But there’s another possible path, arguably more compelling: the future computer’s not on your face, covering the world in private hallucinations. It’s out there in your environment, through some combination of pervasive chips, screens, sensors, projectors, and actuators. This is the vision of ubiquitous computing (“ubicomp”) and the agendas which sprung from it, with Dynamicland the most recent exemplar:

In this world, you’re surrounded by objects which can sense and respond. The blueprint lets you try and compare alternatives; the sticky notes remember their prior arrangements; your kitchen prep bowls show you what should go where. You’re interacting with physical objects, so you recover the subtle feedback of tactility and the pleasure of embodiment. This vision promotes social richness, not social isolation: the computational material is out there in the world, not hidden on your face, so it can be co-viewed and co-created just like any physical object. In this vision, computers recede into the background, like the electricity running invisibly through your walls, rather than a screen directly mediating your view of reality.

Those who favor the ubicomp agenda usually scorn headsets. In the ’91 paper originating that term, Mark Weiser writes:

Perhaps most diametrically opposed to our vision is the notion of virtual reality, which attempts to make a world inside the computer. Users don special goggles that project an artificial scene onto their eyes; they wear gloves or even bodysuits that sense their motions and gestures so that they can move about and manipulate virtual objects.

…

Even today, people holed up in windowless offices before glowing computer screens may not see their fellows for the better part of each day. And in virtual reality, the outside world and all its inhabitants effectively cease to exist. Ubiquitous computers, in contrast, reside in the human world and pose no barrier to personal interactions.

Mark’s talking about traditional virtual reality headsets, but much of his opposition still applies to augmented reality glasses. He wants a world where people move around and interact with each other and with physical objects: “only when things disappear in this way are we freed to use them without thinking and so to focus beyond them on new goals.” Tactility, sociality, and physical fidelity are all missing in the world of magic glasses.

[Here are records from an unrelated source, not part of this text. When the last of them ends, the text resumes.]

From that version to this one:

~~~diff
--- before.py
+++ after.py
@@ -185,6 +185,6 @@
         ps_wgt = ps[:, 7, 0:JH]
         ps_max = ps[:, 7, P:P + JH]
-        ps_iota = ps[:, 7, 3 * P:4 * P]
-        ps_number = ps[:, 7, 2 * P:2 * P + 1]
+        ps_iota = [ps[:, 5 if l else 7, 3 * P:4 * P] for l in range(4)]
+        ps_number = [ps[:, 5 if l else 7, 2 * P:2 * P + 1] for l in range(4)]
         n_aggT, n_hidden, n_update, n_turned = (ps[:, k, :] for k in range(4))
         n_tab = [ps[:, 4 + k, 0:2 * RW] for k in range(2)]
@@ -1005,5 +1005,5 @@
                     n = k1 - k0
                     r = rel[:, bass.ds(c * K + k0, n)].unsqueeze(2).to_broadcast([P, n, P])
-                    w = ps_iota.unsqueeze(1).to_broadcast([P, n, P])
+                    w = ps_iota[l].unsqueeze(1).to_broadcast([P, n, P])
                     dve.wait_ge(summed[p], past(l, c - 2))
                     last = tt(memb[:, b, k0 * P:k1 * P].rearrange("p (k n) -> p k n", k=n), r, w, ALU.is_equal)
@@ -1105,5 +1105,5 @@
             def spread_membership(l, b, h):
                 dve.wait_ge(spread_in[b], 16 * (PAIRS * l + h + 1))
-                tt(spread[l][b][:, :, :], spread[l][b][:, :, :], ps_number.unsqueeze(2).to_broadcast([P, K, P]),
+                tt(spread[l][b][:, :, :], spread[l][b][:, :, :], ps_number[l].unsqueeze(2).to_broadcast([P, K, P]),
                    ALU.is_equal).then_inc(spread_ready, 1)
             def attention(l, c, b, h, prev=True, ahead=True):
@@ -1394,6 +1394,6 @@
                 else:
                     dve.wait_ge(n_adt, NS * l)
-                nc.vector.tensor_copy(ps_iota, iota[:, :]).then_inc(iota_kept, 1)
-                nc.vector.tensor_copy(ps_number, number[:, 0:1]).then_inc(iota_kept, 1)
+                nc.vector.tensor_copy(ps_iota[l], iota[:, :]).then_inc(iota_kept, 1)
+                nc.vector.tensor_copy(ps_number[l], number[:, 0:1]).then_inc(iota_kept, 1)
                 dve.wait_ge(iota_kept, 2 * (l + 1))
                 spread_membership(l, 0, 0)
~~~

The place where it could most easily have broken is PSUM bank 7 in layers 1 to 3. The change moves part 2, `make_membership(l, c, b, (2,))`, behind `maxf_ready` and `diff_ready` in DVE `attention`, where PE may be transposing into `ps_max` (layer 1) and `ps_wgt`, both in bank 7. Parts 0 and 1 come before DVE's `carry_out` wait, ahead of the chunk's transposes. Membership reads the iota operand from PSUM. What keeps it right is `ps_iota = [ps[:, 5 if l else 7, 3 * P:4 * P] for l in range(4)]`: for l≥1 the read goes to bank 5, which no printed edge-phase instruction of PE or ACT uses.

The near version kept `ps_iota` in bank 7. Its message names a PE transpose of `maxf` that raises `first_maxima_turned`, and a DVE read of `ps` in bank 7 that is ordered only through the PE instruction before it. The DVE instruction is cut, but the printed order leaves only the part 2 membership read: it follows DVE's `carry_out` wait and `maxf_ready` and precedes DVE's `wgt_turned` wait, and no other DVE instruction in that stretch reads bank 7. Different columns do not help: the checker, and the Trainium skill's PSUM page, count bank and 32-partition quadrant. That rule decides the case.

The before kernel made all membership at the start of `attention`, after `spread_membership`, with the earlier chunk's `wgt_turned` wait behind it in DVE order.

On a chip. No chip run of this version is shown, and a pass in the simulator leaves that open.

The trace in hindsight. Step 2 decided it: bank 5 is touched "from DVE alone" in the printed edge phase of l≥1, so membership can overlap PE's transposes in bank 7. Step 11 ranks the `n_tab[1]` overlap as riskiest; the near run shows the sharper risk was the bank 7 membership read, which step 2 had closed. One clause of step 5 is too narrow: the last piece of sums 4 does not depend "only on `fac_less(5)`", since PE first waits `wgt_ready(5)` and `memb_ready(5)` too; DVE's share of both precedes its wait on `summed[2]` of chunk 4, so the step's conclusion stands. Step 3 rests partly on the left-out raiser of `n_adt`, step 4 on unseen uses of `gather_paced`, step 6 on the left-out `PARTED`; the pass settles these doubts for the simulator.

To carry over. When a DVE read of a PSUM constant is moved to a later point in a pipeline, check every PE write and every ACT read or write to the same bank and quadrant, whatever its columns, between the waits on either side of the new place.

It’s ironic, then, that one way to view the Vision Pro and its ilk is as a way to prototype for a future along the lines of ubicomp—one where computational surfaces are too cheap to meter, and no one’s wearing anything on their face.

Simulating ubicomp with the headset requires a little more imagination than than simulating augmented glasses. Virtual objects have no tactility, for instance. This leads me in different design directions: instead of floating windows, prototypes in this mindset involve tracking physical objects and projecting simulated behavior onto them using the headset display. You could call that “mixed reality”, but the difference in framing really is powerful. I have different ideas when I think of my explorations in terms of future augmented reality glasses, versus an ubicomp future without headsets.

What passthrough can do that glasses and ubicomp can’t

Now, let’s reverse our examination. In what sense is the passthrough-based form factor not just a “worse-but-tractable” version of future augmented reality glasses or ubicomp environments?

One obvious answer is that only opaque headsets can block out the world completely, whether to render a fully virtual scene, or just to obscure your unpleasant surroundings when in a plane or open-floor-plan office.

More interesting, to me, is that passthrough-based headsets can distort reality. They’re capturing the external world and reprojecting it internally, and so they can change what is reprojected. The Vision Pro already does this in subtle ways: it relights your hands when using immersive environments; it simulates dimmed lighting when viewing media; it casts virtual emissive light from videos onto your walls.

How might it be useful to more dramatically warp the external world?

I play the piano. Recently I’ve been trying some honky tonk, a style which features lots of big jumps in the left hand. The trouble is that I need to look at my hand to aim those leaps while also reading the sheet music. I end up whiplashing my head back and forth. Often I’ll need to memorize a passage—so that I don’t need to see the sheet music anymore—before I can really work on the hand mechanics.

So I built this prototype, which “warps” a view of my hands on the keyboard, superimposing them just under the sheet music:

(view full clip)

It’s not quite workable: the hand tracking is a little too imprecise and the world tracking a little too unstable. But it’s right on the edge. In this prototype, I use hand tracking data to render virtual “hands” and a virtual keyboard, but if I had access to the device’s cameras, I could superimpose the downward view directly into the forward view, simulating a strange sort of prism lens.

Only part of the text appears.